大陸軍 最後の勝利? 2

 承前。実はスフェルの戦いで勝ったのは連合軍だという指摘は、フランス軍勝利説に負けないくらい多数ある。前回のBodart本もその1つだが、他にも例えばSiborneが書いたHistory of the War in France and Belgium, in 1815"https://books.google.co.jp/books?id=ICfSAAAAMAAJ"がある。曰く「合わせて4万人以上にのぼる戦力を持つヴュルテンベルク皇太子は28日、賢明な戦闘の後にラップ将軍をストラスブール要塞内へと退却させるのに成功した。この際の第3軍団の損失は死傷者が士官75人、兵2050人に達した。フランスの損失は約3000人だった」(p488)。
 クラウゼヴィッツの書いた本"https://www.clausewitz.com/readings/1815/five50-58.htm"では「6月28日、ヴュルテンベルク皇太子はストラスブールでラップ将軍と交戦し、後者は要塞内に後退して皇太子はそれを囲んだ」とだけ書かれており、ラップが勝利したとは書いていない。ラ=スフェルの戦いに関するフランス語wikipedia"https://fr.wikipedia.org/wiki/Bataille_de_La_Souffel"も同様で、英語版の方がフランスの勝利だとしているのに対しこちらは「連合軍の勝利」と定義している。
 どうやらこの戦いに関してはラップと異なる主張をしている人物がいるようだ。だからこそ連合軍勝利という説を採用した文献があるのだろう。そちら側の言い分も聞かなければ公平さに欠ける。というわけで1816年に出版されたこちらの本"https://books.google.co.jp/books?id=VkdBAAAAcAAJ"に採録されているヴュルテンベルク皇太子自身の戦闘報告(p413-419)を紹介しよう。報告書自体は27日の戦闘も含まれているが、ここでは28日の戦闘のみを紹介する。

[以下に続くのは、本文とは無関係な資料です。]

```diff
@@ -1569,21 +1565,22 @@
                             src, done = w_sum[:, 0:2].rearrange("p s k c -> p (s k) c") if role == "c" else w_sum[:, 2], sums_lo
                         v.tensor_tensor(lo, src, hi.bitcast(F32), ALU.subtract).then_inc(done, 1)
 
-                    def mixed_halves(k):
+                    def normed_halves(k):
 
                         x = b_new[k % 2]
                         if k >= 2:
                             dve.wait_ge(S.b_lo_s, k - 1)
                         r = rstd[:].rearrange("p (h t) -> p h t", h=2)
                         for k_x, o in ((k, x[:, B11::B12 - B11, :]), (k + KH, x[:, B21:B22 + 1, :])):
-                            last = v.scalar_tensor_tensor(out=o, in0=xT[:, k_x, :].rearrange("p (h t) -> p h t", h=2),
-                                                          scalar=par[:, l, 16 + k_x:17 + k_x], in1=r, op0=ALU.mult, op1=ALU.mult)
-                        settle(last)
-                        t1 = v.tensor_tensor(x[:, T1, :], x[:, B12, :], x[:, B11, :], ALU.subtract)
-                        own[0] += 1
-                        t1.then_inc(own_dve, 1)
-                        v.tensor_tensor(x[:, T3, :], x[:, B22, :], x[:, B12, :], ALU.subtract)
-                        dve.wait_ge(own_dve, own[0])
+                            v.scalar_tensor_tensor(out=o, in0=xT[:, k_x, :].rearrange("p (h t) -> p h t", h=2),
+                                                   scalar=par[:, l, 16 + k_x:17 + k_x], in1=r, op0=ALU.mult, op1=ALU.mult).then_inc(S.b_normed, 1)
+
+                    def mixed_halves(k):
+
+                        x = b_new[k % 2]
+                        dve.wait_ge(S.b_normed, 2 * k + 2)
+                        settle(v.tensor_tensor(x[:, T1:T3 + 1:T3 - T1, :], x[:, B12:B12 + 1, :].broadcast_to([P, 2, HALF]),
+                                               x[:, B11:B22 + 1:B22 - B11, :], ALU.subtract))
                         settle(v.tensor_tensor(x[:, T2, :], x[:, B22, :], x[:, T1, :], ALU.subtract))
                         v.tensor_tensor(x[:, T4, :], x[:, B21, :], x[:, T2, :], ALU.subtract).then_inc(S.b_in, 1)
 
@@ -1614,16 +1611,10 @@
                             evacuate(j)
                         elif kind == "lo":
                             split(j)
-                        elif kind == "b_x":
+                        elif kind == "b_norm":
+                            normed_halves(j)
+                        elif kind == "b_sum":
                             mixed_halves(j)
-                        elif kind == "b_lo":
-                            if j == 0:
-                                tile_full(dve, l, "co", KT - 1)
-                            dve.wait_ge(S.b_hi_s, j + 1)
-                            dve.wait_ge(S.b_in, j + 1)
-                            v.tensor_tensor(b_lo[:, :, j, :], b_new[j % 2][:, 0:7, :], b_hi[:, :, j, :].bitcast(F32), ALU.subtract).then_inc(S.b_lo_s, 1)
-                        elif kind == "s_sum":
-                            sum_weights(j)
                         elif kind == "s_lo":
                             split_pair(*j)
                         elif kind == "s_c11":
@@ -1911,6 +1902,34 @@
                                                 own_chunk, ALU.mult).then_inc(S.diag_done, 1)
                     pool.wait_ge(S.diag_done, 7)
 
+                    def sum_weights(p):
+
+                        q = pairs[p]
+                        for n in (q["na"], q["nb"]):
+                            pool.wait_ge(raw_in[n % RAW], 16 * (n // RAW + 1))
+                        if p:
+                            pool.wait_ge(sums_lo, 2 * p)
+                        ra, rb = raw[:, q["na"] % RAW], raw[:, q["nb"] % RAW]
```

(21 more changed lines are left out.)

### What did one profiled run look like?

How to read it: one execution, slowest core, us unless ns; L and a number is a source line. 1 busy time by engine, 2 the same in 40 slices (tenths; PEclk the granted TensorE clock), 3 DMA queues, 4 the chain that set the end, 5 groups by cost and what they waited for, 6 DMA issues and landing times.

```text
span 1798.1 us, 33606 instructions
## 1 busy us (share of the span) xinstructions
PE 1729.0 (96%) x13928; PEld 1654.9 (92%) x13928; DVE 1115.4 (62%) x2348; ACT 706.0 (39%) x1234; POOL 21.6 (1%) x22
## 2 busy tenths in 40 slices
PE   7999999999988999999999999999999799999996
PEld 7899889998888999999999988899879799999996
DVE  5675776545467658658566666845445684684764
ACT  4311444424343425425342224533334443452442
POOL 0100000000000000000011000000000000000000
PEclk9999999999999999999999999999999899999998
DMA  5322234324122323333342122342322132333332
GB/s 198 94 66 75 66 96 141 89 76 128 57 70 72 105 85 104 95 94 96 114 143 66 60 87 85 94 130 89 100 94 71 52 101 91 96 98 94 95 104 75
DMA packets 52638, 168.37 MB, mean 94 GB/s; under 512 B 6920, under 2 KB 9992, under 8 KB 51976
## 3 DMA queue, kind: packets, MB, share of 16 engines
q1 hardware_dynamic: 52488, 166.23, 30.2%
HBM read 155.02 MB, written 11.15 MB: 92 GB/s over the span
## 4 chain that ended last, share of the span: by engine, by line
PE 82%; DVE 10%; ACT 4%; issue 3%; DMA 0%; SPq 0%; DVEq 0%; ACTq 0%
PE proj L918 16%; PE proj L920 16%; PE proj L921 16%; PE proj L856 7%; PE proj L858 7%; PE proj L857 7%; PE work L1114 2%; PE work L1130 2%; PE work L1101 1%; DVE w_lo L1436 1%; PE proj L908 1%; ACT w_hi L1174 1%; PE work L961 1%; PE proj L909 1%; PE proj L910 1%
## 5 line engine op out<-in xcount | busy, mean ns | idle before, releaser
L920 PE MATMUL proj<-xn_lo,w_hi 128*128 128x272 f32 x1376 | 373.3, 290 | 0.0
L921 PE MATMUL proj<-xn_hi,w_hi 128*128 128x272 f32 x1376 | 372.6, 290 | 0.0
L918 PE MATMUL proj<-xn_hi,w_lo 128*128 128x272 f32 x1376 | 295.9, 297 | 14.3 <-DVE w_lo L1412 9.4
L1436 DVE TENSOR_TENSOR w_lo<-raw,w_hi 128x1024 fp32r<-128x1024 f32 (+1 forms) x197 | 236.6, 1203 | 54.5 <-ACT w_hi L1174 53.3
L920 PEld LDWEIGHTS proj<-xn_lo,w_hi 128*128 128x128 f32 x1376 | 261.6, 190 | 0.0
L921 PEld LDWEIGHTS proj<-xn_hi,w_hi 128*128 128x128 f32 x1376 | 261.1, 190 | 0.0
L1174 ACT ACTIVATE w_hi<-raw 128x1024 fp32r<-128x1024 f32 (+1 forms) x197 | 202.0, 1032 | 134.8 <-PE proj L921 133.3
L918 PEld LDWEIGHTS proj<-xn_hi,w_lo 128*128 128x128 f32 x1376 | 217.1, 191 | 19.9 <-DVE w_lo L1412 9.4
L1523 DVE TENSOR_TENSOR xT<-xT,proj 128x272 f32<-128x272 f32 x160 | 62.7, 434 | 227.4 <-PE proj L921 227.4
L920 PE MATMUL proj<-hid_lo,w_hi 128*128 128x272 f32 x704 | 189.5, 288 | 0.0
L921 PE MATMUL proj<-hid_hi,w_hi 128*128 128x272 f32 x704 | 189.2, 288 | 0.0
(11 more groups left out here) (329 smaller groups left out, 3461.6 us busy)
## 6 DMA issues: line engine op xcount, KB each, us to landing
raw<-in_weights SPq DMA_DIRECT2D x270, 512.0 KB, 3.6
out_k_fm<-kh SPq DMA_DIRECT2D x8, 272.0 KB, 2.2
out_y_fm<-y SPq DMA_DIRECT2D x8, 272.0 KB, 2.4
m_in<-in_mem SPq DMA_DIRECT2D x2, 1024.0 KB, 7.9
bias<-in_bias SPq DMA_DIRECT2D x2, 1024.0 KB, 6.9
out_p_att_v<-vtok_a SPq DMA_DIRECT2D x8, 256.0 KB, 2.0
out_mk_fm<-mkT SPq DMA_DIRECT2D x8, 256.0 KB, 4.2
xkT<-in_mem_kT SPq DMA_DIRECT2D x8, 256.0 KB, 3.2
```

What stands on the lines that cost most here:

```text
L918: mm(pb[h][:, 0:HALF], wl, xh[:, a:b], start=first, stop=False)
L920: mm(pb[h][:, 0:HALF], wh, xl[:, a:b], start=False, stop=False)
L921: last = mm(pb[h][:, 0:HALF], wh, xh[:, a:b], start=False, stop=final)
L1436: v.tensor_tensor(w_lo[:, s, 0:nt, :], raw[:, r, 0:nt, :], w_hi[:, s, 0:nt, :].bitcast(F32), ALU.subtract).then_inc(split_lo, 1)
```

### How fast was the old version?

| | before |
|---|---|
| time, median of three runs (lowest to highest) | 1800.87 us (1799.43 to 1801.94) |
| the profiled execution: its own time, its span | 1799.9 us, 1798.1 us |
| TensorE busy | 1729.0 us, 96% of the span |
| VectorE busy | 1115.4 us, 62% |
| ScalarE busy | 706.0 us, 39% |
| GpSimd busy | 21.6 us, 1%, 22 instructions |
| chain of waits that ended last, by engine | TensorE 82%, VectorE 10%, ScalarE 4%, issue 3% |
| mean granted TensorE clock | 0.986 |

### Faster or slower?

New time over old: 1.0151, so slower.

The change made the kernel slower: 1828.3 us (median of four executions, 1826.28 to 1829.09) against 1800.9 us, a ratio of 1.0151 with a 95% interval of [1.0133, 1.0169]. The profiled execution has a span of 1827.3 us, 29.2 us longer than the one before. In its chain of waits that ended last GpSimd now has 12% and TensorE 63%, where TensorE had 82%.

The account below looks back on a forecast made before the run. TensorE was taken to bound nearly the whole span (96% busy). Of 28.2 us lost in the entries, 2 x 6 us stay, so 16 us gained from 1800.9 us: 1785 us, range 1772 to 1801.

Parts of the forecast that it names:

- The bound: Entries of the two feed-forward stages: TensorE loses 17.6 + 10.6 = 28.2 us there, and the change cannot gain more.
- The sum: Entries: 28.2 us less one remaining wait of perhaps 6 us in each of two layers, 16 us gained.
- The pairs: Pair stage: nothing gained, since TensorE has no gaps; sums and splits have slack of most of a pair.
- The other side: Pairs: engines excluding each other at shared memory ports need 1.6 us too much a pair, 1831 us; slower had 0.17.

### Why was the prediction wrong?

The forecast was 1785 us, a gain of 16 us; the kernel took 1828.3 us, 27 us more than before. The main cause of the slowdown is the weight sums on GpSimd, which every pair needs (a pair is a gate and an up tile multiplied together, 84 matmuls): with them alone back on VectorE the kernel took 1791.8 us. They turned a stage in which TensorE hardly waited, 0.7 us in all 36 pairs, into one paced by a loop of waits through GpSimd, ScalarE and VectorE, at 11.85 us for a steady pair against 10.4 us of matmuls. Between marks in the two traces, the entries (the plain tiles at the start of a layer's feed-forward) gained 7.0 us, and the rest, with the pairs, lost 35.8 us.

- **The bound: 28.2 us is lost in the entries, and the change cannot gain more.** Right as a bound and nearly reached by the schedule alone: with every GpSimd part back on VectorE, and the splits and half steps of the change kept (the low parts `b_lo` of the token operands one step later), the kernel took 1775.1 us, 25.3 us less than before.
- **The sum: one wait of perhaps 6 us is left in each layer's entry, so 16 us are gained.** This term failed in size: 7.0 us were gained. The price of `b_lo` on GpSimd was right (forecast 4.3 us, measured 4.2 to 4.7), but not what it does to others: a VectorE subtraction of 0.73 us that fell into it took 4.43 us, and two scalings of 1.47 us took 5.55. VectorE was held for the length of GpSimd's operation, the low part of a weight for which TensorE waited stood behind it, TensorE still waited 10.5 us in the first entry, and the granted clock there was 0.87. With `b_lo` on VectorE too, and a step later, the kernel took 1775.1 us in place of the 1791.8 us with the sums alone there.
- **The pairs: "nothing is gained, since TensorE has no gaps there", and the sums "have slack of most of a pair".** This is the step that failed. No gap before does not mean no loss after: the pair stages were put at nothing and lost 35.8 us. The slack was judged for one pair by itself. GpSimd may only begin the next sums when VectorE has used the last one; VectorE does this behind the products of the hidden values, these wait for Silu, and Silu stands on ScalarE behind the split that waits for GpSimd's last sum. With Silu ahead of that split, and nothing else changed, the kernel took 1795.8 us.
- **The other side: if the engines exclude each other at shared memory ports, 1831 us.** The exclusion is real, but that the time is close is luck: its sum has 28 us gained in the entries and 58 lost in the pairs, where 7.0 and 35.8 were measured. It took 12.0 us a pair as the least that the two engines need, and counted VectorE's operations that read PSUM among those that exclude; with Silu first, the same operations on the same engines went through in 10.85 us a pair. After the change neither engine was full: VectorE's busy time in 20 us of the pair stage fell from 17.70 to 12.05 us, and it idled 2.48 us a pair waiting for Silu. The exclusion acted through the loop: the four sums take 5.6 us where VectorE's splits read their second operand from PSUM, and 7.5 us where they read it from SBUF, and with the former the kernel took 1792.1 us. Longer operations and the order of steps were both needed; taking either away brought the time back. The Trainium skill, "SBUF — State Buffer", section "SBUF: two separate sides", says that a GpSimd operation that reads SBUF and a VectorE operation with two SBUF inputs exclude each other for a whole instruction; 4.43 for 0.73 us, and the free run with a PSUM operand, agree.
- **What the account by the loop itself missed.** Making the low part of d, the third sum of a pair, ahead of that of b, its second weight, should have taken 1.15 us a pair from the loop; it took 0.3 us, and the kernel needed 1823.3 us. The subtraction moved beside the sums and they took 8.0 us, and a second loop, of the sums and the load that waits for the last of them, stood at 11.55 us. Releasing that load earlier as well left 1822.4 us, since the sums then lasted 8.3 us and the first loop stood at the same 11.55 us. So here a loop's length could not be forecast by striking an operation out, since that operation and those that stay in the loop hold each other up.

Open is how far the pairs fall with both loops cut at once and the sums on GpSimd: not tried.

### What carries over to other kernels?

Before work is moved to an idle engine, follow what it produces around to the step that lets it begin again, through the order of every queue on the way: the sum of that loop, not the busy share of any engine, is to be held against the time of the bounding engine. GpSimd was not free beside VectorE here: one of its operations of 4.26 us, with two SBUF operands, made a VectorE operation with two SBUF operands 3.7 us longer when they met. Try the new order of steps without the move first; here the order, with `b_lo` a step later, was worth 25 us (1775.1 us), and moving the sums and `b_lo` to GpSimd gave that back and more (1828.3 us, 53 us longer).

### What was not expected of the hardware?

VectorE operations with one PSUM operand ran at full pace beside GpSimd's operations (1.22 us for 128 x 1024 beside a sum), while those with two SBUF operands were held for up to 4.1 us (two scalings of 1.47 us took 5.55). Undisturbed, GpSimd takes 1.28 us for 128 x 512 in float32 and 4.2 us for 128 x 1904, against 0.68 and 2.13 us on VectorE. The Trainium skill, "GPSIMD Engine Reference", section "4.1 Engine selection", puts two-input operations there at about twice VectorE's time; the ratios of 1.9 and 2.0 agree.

「6月27日と28日の第3軍団の活動に関するヴュルテンベルク皇太子の報告
 (中略)
 かくして6月28日、第3軍団はブリュマトの背後で攻撃縦隊を以下の序列で組んだ。王立騎兵、ダルムシュタット歩兵師団、オーストリア軍ヴュルテンベルク皇太子ユサール、オーストリア歩兵師団、王立歩兵。敵は実際に[スフェル川の戦線に]布陣した。その最右翼はイル川に拠った。ルプレヒツアウの砲台と塹壕を掘ったヘンハイム村はこの地の防御拠点となった。正面の前で敵はライヒシュテット村とスフェルヴァイハースハイム村を見下ろしていた。左翼はムンドルスハイムとランパーツハイムの高地にいた。戦闘の間、敵の戦力は少なくとも2万人の集団と多くの大砲に達した。縦隊がフェンデンハイムから出撃するや否や、皇太子殿下は兵に攻撃を命じた。王立騎兵は歩兵の前進をカバーするため敵の陣地へ行進した。ヘッセン師団はムンドルスハイムとランパーツハイムへ急ぎ差し向けられた。オーストリア軍ヴュルテンベルク皇太子ユサールはオーストリア[歩兵]師団とともにランパーツハイムのヘッセン軍の後方を迂回して敵の左側面を奪った。王立歩兵は敵の左翼と中央に対し、左翼にヒューゲル旅団、中央にミザニ旅団、右翼にホーエンローエ旅団が配置された。ドルゼンハイムにいた第3軍団の伯爵ヴァルモーデン将軍はベッテンホーフェンとヴァンツェナウを経由した。ヘッセン軍は4時前に戦闘を始めた。両軍は激しく戦った。5時に敵右翼は陣地から追い出された。オーストリア軍団はスフェルの険しい川岸に陣取った敵を迂回する時、地形に大きな困難を覚えた。にもかかわらず彼らはニーダーハウスバーゲンからの敵の強力な射撃の中で作戦をやり遂げた。だが敵は、この縦隊が側面に到着する前に後退する時間を稼いだ。3時に歩兵将軍フランケモン伯爵は、ヒューゲル旅団を使ってライヒシュテット村とスフェルヴァイハースハイム村を攻撃するよう皇太子殿下から命令を受けた。そこで彼はこの旅団に第1砲兵中隊を与え、攻撃を命じた。歩兵将軍はホーエンローエ旅団とミザニ旅団に支援させた。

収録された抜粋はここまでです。